Stuttgart noise group Die Nerven (one of the best band names ever – it means "The Nerves" and "They're getting on one's nerves" at the same time) returns with their version of a black album, their fifth. The cover is adorned with a black sheepdog on a black background, and things are similarly dark musically. It's an angry and uncomfortable work about a rapidly changing world in which one's privilege is recognized as finite and guilt-inducing. The band's singer and guitarist, master producer Max Rieger (All Diese Gewalt, Obstler) recorded the entire album live and without metronome to create the intensity appropriate to the seriousness of the world situation. It was released on the band's parent label, the great Glitterhouse Records, organizer of the Orange Blossom Festival, which one can only heartily advise German travelers to visit.
And another trio in the November Popcast of the Goethe-Institut: Slimgirl Fat, Ebow and Walter p99 arke$tra are the funny named Gaddafi Gals. They've always been cool, but on Romeo Must Die, their new album , they've perfected their blend of R&B and rap. The result is an update of the sound of the 90s - soul, trip hop, rap in elegant futuristic disguise. In particular, the dominant vocals of Nalan Karacagil aka Slimgirl Fat reach a whole new level on Romeo Must Die. The sky is the limit for the Gals.
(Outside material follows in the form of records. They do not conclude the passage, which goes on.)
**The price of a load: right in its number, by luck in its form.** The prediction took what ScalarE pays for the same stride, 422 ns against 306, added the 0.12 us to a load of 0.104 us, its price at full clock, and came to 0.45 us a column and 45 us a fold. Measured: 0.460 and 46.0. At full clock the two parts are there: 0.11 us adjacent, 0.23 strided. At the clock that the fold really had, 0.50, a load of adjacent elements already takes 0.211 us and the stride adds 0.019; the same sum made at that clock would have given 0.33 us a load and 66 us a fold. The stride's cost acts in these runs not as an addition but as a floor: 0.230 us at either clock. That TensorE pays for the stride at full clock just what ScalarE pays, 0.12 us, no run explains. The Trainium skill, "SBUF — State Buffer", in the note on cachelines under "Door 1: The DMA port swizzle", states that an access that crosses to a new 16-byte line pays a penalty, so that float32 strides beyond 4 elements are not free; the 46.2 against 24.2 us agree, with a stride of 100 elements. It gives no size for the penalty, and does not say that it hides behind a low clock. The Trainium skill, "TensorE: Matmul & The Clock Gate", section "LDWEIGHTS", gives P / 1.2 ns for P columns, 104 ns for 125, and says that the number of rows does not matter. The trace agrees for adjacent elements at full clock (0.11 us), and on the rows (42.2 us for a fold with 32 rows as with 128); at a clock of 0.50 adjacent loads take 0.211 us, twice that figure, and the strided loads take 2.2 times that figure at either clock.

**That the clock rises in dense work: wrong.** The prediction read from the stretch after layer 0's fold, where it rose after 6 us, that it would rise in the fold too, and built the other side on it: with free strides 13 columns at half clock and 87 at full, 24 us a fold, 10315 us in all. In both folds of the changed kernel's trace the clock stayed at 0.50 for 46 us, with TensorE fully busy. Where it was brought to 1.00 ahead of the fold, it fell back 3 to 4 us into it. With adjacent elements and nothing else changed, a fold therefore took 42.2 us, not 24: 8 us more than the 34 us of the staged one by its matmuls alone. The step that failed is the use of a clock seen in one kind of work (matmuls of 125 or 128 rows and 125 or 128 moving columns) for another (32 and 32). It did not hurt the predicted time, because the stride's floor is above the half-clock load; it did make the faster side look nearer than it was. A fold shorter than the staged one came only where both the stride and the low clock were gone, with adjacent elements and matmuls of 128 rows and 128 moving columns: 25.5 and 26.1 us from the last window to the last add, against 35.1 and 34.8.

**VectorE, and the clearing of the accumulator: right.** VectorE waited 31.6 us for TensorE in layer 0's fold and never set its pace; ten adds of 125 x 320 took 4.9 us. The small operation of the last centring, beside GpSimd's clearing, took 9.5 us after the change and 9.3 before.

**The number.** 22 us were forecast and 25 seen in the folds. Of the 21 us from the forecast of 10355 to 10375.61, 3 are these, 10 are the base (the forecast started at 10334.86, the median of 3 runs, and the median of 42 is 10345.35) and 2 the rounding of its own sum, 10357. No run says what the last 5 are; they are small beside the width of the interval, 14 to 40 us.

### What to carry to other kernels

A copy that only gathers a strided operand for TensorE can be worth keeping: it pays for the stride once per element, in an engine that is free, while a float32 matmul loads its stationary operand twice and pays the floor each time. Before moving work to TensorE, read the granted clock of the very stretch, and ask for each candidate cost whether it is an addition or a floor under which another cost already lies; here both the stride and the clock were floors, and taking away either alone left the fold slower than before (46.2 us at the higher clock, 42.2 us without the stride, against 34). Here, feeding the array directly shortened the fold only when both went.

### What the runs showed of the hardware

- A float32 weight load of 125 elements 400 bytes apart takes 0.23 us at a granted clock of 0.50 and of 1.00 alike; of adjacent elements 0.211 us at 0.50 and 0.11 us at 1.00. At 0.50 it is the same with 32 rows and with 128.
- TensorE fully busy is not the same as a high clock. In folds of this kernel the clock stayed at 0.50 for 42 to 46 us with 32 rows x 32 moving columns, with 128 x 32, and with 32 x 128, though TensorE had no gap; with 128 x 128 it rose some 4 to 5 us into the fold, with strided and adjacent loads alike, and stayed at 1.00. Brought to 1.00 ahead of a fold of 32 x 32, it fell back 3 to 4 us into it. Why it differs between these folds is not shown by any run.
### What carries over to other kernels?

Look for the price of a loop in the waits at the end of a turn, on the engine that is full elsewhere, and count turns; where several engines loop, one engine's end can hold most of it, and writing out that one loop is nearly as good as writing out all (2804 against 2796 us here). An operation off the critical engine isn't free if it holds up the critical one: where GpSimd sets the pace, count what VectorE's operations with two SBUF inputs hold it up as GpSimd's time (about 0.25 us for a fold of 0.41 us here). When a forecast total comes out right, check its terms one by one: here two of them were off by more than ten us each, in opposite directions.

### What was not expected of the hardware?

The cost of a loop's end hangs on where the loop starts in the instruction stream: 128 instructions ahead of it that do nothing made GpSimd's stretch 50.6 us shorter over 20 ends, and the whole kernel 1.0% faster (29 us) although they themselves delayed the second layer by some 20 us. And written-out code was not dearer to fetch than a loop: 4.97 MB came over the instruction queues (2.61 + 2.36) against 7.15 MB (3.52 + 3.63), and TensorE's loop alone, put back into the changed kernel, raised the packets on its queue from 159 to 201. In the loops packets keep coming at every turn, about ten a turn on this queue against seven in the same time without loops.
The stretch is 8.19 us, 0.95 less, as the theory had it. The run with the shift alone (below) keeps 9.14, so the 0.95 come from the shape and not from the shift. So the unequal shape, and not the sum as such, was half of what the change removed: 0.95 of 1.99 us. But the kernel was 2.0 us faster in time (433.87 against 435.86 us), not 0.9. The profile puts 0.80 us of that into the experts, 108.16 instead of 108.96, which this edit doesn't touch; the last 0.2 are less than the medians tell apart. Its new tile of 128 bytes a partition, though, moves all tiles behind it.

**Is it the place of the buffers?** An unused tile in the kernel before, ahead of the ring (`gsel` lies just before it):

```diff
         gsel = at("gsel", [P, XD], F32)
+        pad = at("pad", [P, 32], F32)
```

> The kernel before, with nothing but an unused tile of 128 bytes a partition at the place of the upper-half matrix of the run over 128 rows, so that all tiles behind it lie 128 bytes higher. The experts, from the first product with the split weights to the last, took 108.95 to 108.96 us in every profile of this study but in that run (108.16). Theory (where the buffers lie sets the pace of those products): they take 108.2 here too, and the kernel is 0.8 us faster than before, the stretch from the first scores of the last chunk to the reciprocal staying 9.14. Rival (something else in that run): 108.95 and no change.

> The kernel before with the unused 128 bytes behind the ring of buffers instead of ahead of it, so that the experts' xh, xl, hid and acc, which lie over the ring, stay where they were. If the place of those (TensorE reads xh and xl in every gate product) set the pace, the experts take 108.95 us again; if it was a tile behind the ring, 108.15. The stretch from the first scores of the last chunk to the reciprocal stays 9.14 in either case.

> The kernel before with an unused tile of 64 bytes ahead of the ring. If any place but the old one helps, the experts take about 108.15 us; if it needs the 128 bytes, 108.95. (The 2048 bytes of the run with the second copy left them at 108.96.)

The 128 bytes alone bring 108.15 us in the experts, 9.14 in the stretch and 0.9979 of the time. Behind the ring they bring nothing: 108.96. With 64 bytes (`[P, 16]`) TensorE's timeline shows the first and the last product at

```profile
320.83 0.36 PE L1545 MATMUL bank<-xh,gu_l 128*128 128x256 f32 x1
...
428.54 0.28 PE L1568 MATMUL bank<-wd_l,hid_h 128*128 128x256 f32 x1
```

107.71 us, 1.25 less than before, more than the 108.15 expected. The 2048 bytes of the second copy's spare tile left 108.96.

Colombian artist Lucrecia Dalt, a Berlin resident for ages, calls her album ¡Ay! a "space cast in clay: smoky, dimly lit, seductive and vaguely menacing". On her last album, at the time also featured on the Popcast, the beautiful Anticlines, electronic music still dominated. On ¡Ay!, however, there is a shift into more abstract, experimental music. Drums, trumpets, double bass and a very inventive selection of atmospheric samples accompany their ghostly interpretations of Latin American folklore. "Lounge music for the afterlife" is aptly stated on Apple Music.
Ein Gespräch gib’s vorher und
Ein Gespräch dann nochmal hinterher
Es geht um’s Tägliche
Doch das Tägliche fällt uns schwer
[A conversation before and A conversation then again afterwards It's about the daily But the daily is difficult for us] Chuckamuck, “UV Index”
If Jacques Brel and Steven Malkmus were to give birth to triplets in Berlin, the result would be Chuckamuck. The eclectic garage-pop trio maintains a skillful balance of punk attitude and artful lo-fi folk, just as their "fathers" would have liked. On their new album with the enigmatic name beatles, the trio create coarsely crafted, free-spirited art in a world of their own, where there are only old apartments at 1970 prices and all dogs are at least 16 years old. Just like the band.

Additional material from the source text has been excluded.